Method Trainable params Memory needed When to use
Full fine-tuning 100% ~6x model size Frontier labs, maximum quality, abundant compute
LoRA 0.1-1% ~1.5x model size Best quality-to-cost ratio, most common choice
QLoRA 0.1-1% ~0.5x model size Limited GPU memory, consumer hardware
Adapters 1-3% ~1.5x model size Largely superseded by LoRA
Prompt tuning <0.01% ~1x model size Many tasks, large models, minimal compute
Just prompting 0% Inference only Sufficient for many tasks with good enough models

The trend is clear: you should try the lightest method first and move to heavier methods only if quality demands it. For many practical applications, good prompting with a strong base model is enough. When it's not, LoRA or QLoRA is the next step. Full fine-tuning is reserved for cases where you're building a product that needs to be as good as possible and you have the budget for it.

Key idea: The most important shift in the last three years of AI practice isn't a new architecture -- it's the democratization of model customization. LoRA and QLoRA mean that fine-tuning a model for a specific task is no longer a data-center-scale operation. It's something you can do on a laptop with a good GPU, or a Mac Mini with 24 GB of unified memory, in a few hours.
Next: Chapter 15 — Inference. How generation actually works. Autoregressive decoding, temperature, top-k, top-p sampling. Context windows and KV cache.

1 Aghajanyan et al. (2020), "Intrinsic Dimensionality Explains the Effectiveness of Language Model Fine-Tuning." ACL 2021. Showed that pre-trained models have a low intrinsic dimensionality for fine-tuning -- you can project the optimization into a much smaller subspace and still achieve good performance.

2 Hu et al. (2021), "LoRA: Low-Rank Adaptation of Large Language Models." ICLR 2022. The original LoRA paper. Demonstrated that adding trainable low-rank decomposition matrices to frozen pre-trained weights achieves performance comparable to full fine-tuning with a fraction of the trainable parameters.

3 Dettmers et al. (2023), "QLoRA: Efficient Finetuning of Quantized Language Models." NeurIPS 2023. Introduced 4-bit NormalFloat quantization and showed that combining it with LoRA enables fine-tuning of 65B parameter models on a single 48 GB GPU without quality degradation.

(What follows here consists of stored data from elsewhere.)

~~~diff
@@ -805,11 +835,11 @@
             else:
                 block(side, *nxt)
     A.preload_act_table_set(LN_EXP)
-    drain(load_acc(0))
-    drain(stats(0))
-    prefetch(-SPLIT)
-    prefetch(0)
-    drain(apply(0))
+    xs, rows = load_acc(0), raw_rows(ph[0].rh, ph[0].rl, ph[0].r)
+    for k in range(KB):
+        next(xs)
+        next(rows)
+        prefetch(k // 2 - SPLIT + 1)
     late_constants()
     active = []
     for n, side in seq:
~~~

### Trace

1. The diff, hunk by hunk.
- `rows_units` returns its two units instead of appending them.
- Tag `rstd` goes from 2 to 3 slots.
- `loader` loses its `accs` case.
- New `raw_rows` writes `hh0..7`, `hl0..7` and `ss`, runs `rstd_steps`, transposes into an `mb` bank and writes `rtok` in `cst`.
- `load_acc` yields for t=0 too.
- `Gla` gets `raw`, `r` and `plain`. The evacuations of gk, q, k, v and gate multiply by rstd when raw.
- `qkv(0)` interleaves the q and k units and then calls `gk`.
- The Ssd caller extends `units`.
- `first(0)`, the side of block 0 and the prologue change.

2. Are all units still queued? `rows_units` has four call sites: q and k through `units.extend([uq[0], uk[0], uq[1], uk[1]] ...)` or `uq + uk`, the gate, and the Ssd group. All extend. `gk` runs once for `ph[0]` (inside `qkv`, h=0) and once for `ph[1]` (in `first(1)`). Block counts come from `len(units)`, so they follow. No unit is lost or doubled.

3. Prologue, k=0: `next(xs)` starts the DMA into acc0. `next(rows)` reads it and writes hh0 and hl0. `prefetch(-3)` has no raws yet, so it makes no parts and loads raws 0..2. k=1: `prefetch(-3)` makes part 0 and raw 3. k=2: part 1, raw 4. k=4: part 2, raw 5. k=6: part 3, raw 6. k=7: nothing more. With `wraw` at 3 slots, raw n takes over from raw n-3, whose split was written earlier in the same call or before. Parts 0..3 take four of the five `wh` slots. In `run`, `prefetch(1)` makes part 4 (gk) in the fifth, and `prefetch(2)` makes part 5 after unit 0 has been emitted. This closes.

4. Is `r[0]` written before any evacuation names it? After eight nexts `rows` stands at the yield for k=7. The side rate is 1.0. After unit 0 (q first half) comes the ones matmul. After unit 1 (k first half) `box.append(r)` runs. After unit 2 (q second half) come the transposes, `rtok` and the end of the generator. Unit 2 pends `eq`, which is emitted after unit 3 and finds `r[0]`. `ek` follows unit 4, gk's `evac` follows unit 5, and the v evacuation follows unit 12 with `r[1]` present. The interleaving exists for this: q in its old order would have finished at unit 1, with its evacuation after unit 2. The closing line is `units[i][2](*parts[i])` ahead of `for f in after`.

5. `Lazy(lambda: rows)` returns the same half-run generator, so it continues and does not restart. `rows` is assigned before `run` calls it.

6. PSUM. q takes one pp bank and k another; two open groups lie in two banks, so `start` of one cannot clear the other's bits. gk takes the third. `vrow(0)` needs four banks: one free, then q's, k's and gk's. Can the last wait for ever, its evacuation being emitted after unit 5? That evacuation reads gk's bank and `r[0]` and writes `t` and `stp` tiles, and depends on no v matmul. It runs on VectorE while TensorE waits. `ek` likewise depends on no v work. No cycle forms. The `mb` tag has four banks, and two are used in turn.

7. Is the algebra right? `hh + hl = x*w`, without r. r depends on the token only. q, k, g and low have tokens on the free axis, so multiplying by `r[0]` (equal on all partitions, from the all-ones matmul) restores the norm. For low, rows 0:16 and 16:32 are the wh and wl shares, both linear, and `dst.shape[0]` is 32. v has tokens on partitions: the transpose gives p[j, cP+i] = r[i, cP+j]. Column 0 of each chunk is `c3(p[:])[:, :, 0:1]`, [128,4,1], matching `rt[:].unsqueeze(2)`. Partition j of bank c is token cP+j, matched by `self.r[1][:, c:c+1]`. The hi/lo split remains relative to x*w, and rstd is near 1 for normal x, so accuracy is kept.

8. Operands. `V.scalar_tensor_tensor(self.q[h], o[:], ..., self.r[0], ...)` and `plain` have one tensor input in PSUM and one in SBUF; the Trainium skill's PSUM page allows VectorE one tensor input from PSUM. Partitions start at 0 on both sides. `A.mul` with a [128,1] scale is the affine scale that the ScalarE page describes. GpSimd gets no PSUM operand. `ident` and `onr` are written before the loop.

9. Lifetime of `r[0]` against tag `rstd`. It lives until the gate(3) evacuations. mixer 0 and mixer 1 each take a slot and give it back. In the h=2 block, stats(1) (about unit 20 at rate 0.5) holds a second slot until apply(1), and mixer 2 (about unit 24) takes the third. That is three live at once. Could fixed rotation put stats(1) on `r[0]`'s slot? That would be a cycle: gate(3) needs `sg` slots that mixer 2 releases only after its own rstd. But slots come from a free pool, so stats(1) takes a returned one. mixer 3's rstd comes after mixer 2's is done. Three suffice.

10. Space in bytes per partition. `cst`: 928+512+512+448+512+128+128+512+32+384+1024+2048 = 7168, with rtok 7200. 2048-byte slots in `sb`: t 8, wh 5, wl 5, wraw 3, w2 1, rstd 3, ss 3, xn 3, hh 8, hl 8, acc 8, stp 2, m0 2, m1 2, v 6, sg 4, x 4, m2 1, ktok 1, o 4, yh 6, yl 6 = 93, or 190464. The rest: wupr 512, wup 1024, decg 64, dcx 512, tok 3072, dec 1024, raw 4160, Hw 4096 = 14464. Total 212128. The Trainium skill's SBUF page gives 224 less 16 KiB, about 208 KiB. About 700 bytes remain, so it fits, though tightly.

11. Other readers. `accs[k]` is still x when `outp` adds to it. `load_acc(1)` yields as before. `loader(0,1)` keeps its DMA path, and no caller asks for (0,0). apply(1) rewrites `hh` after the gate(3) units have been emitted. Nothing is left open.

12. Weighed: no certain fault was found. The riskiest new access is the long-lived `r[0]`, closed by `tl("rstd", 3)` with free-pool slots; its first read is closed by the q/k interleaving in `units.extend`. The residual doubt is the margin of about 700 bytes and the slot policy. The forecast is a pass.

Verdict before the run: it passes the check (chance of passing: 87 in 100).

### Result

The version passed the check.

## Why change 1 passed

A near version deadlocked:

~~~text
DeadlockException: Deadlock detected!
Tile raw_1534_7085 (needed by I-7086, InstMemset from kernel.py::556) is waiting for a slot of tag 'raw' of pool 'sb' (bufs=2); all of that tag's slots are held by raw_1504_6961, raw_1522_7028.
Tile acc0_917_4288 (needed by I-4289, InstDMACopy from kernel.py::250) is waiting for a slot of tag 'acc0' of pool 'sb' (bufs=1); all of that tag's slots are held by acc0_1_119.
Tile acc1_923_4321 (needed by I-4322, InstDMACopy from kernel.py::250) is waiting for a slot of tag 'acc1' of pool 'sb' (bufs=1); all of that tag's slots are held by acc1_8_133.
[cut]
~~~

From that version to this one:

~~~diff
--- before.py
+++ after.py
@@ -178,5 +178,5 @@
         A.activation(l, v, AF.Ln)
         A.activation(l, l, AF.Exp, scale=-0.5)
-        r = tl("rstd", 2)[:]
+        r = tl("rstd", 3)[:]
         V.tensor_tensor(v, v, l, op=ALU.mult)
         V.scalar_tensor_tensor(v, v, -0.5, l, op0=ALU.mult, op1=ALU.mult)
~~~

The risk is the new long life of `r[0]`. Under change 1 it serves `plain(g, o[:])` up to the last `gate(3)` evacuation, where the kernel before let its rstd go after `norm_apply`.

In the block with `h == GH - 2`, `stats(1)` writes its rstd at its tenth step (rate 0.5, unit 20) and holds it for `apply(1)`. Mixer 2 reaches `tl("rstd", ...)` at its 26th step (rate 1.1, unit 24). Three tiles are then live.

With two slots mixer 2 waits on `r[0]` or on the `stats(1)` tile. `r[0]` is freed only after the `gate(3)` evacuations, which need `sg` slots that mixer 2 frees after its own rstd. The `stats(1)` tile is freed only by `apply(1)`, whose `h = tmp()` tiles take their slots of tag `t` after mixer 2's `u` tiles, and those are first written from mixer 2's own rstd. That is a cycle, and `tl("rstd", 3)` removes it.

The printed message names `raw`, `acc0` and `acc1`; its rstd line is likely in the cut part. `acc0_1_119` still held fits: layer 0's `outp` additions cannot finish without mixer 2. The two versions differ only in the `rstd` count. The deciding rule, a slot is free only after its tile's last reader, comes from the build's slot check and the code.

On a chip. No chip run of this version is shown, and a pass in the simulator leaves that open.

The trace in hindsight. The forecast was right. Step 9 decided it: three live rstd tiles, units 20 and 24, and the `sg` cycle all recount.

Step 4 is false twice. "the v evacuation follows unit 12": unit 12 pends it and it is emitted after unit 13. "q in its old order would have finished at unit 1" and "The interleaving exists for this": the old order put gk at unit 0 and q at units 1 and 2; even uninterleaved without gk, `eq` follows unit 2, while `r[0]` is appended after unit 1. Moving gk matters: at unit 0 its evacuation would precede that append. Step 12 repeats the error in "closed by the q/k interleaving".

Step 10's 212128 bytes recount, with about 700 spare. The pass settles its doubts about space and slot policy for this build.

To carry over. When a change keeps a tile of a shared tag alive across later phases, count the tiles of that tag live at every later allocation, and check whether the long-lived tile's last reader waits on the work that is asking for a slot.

4 Houlsby et al. (2019), "Parameter-Efficient Transfer Learning for NLP." ICML 2019. Introduced adapter modules -- small bottleneck layers inserted between transformer layers -- achieving near-full fine-tuning performance while training only 3.6% of parameters.

5 Li and Liang (2021), "Prefix-Tuning: Optimizing Continuous Prompts for Generation." ACL 2021. Proposed learning task-specific continuous vectors prepended to the key and value matrices at every attention layer, with all model parameters frozen.

6 Lester et al. (2021), "The Power of Scale for Parameter-Efficient Prompt Tuning." EMNLP 2021. Showed that learning soft prompt embeddings at the input layer only becomes competitive with full fine-tuning as model scale increases, closing the gap at around 10 billion parameters.